TRUSTED NEWS LEADER FOR COTTONWOOD, CAMP VERDE & THE VERDE VALLEY
Sat, Dec. 14

Verde Valley pill popping new battleground for MATForce
Six deaths in the Verde Valley linked to prescription medications

Cottonwood Detective Sgt. Tod Moore said there have been six deaths in the Verde Valley linked to prescription medications, often mixed with alcohol, during the past six months alone.

Cottonwood Detective Sgt. Tod Moore said there have been six deaths in the Verde Valley linked to prescription medications, often mixed with alcohol, during the past six months alone.

COTTONWOOD -- MATForce, Yavapai County's substance abuse coalition that brought down the hammer on methamphetamine abuse, is now turning a brighter spotlight on the prescription drug abuse problem.

The Verde Valley Steering Committee spent a work session Wednesday fine-tuning recommendations to reduce the supply of the problem drugs at their source: doctors and pharmacies.

Cottonwood Detective Sgt. Tod Moore, a member of the local steering committee, told members there have been six deaths in the Verde Valley linked to prescription medications, often mixed with alcohol, during the past six months alone.

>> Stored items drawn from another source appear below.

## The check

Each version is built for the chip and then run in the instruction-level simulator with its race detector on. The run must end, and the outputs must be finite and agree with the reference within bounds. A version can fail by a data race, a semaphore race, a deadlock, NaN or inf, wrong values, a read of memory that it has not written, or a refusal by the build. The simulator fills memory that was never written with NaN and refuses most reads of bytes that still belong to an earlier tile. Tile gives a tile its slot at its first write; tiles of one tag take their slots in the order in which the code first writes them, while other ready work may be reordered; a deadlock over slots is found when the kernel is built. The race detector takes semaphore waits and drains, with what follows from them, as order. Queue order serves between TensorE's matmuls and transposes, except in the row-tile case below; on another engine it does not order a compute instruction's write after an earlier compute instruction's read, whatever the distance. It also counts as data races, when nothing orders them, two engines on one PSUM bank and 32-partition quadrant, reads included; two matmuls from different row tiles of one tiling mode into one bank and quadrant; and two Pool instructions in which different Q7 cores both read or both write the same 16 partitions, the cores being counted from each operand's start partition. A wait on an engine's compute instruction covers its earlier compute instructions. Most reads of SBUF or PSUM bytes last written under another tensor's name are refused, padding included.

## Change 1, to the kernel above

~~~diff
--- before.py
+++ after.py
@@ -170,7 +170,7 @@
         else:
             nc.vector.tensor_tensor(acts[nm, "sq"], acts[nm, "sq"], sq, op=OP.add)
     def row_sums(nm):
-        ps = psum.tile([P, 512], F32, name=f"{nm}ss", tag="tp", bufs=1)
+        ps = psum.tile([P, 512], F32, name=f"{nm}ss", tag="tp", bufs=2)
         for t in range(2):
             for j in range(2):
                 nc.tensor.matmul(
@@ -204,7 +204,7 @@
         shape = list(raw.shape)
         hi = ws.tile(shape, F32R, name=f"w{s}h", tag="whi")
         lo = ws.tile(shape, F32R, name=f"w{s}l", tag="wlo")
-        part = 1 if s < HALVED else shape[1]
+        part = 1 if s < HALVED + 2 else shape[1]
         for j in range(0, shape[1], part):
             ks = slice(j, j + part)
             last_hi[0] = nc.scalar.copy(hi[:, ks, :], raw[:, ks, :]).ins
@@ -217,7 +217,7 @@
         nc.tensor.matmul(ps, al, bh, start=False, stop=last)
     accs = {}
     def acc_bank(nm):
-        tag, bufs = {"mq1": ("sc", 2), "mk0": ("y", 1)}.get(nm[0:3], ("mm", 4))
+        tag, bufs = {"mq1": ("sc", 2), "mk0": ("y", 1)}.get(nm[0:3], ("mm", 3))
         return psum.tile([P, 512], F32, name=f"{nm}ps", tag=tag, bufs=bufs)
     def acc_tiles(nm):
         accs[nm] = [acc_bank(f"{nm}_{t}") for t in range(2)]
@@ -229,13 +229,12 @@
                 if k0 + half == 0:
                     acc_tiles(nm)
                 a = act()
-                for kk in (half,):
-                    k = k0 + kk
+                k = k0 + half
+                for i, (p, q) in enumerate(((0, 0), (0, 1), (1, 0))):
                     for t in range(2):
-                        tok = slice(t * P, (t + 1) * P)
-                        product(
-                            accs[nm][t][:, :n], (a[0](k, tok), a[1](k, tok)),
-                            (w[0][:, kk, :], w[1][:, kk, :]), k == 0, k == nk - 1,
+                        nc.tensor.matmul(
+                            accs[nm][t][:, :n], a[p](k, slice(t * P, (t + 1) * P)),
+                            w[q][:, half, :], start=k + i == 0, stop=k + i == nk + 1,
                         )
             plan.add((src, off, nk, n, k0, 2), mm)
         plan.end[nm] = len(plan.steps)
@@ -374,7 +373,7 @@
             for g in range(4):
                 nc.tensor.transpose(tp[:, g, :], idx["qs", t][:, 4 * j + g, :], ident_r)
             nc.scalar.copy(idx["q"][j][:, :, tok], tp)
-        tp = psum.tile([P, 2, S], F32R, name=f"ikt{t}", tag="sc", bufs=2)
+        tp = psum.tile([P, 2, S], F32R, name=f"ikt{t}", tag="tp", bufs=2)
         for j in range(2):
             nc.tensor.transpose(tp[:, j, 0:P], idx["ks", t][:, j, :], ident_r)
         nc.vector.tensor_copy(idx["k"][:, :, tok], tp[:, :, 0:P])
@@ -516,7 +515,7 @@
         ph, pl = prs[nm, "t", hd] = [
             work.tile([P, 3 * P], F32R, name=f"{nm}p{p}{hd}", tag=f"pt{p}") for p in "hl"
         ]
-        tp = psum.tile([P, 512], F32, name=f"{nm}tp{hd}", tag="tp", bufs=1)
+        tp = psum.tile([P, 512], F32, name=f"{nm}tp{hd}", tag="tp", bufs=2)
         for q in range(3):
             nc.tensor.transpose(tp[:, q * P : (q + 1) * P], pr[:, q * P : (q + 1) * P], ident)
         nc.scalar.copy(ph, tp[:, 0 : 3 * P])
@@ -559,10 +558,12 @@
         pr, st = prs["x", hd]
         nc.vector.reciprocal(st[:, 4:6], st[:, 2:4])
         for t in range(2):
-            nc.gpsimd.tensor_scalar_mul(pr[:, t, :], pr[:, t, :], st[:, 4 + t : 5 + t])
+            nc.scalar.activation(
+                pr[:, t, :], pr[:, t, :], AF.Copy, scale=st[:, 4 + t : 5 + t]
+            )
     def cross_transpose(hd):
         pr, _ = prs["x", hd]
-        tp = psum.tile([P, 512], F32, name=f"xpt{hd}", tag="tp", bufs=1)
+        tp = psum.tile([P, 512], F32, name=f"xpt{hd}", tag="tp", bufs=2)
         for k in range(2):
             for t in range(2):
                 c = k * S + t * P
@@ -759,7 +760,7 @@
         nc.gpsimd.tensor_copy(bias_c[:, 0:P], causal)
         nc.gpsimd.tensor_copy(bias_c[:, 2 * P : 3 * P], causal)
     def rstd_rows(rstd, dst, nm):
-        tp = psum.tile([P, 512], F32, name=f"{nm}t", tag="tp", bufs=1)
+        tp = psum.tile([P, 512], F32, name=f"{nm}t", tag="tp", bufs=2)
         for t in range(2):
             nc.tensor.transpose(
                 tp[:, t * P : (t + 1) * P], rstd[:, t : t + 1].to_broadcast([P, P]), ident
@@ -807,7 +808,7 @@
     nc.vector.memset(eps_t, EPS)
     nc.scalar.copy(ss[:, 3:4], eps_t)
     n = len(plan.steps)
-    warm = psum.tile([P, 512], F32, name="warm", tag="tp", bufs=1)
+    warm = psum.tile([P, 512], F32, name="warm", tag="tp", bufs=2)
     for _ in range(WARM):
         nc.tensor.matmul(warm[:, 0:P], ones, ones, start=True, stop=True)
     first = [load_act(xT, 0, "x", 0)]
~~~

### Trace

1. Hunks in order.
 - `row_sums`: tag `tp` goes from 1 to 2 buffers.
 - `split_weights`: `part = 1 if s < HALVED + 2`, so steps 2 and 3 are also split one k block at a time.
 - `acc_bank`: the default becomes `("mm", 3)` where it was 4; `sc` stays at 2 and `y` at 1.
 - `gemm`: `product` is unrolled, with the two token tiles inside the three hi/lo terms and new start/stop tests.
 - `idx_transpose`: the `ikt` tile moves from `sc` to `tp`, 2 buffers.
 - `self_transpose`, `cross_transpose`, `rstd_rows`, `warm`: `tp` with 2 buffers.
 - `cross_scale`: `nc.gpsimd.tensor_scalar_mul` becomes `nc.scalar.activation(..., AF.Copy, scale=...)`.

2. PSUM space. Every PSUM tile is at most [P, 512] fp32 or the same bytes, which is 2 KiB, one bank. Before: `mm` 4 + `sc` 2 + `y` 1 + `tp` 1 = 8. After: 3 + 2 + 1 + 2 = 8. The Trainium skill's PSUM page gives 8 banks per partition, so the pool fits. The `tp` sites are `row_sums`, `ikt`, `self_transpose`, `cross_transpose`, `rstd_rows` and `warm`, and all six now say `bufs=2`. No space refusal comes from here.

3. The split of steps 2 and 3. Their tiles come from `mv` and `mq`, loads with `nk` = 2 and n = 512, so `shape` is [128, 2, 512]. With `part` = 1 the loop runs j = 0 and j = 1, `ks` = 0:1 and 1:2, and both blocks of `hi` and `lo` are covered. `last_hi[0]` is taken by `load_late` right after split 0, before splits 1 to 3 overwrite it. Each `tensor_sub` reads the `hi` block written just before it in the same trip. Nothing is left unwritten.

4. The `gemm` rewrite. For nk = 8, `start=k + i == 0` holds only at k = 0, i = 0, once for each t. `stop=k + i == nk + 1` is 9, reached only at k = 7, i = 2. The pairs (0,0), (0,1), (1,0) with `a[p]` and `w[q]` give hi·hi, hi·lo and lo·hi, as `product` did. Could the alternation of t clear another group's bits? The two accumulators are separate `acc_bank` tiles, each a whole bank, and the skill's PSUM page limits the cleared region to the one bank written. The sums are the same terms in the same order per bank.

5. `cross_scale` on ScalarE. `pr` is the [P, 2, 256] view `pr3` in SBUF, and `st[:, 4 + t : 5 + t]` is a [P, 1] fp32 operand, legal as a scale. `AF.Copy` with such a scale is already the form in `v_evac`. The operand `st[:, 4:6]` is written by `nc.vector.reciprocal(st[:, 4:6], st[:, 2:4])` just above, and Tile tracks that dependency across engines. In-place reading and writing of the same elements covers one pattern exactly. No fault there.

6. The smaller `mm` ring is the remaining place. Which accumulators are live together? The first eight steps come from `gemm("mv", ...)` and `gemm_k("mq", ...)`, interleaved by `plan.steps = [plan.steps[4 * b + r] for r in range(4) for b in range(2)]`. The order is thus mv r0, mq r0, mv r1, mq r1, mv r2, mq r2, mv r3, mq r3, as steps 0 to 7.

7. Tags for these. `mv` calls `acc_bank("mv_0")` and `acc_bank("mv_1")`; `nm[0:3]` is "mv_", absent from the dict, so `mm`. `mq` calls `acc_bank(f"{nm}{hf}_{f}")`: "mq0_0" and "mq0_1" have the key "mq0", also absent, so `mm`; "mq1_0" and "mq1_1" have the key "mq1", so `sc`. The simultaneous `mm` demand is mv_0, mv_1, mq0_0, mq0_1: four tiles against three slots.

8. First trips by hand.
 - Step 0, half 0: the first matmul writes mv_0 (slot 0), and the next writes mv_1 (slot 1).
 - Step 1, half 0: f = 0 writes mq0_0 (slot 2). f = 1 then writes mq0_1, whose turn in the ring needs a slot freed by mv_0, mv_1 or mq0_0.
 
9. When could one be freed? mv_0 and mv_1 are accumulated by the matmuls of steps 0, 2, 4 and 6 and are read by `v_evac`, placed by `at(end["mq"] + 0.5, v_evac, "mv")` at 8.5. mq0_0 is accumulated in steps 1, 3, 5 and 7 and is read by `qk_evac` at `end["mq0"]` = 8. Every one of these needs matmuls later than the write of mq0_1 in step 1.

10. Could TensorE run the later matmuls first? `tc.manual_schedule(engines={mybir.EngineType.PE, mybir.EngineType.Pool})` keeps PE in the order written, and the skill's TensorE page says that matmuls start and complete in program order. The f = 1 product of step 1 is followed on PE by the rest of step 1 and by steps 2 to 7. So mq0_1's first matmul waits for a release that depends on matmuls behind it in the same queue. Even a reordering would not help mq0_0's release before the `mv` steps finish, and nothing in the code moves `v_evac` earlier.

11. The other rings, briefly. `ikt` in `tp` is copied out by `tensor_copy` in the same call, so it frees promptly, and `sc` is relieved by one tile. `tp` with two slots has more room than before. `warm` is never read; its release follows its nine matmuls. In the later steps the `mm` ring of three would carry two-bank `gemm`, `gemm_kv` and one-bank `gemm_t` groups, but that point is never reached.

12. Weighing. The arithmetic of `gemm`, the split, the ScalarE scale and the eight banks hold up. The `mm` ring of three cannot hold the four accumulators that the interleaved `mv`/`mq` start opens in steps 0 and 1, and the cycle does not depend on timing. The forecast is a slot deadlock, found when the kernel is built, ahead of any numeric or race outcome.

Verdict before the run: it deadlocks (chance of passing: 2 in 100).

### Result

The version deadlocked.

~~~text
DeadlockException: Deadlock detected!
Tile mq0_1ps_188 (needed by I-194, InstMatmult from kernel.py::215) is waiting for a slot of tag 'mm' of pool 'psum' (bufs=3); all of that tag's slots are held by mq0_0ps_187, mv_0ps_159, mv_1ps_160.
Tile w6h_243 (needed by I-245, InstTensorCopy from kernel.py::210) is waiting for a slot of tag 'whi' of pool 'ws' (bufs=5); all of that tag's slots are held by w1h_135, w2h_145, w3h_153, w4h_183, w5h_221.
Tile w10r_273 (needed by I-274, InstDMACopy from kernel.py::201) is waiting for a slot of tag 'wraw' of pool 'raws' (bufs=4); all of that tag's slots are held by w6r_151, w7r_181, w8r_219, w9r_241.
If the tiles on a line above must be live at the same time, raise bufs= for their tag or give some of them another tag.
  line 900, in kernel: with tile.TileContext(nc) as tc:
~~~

MATForce, co-chaired by Yavapai County Attorney Sheila Polk and Cottonwood City Manager Doug Bartosh, has already been active in a campaign to get expired and unused medications out of home medicine cabinets.

MATForce Director Marilee Fowler says the group's Dump the Drugs campaigns throughout Yavapai County have collected 5,000 pounds of prescription medications.

Another Dump the Drugs event will be part of the Cottonwood area National Night Out Aug. 2 at the Cottonwood Kids Park.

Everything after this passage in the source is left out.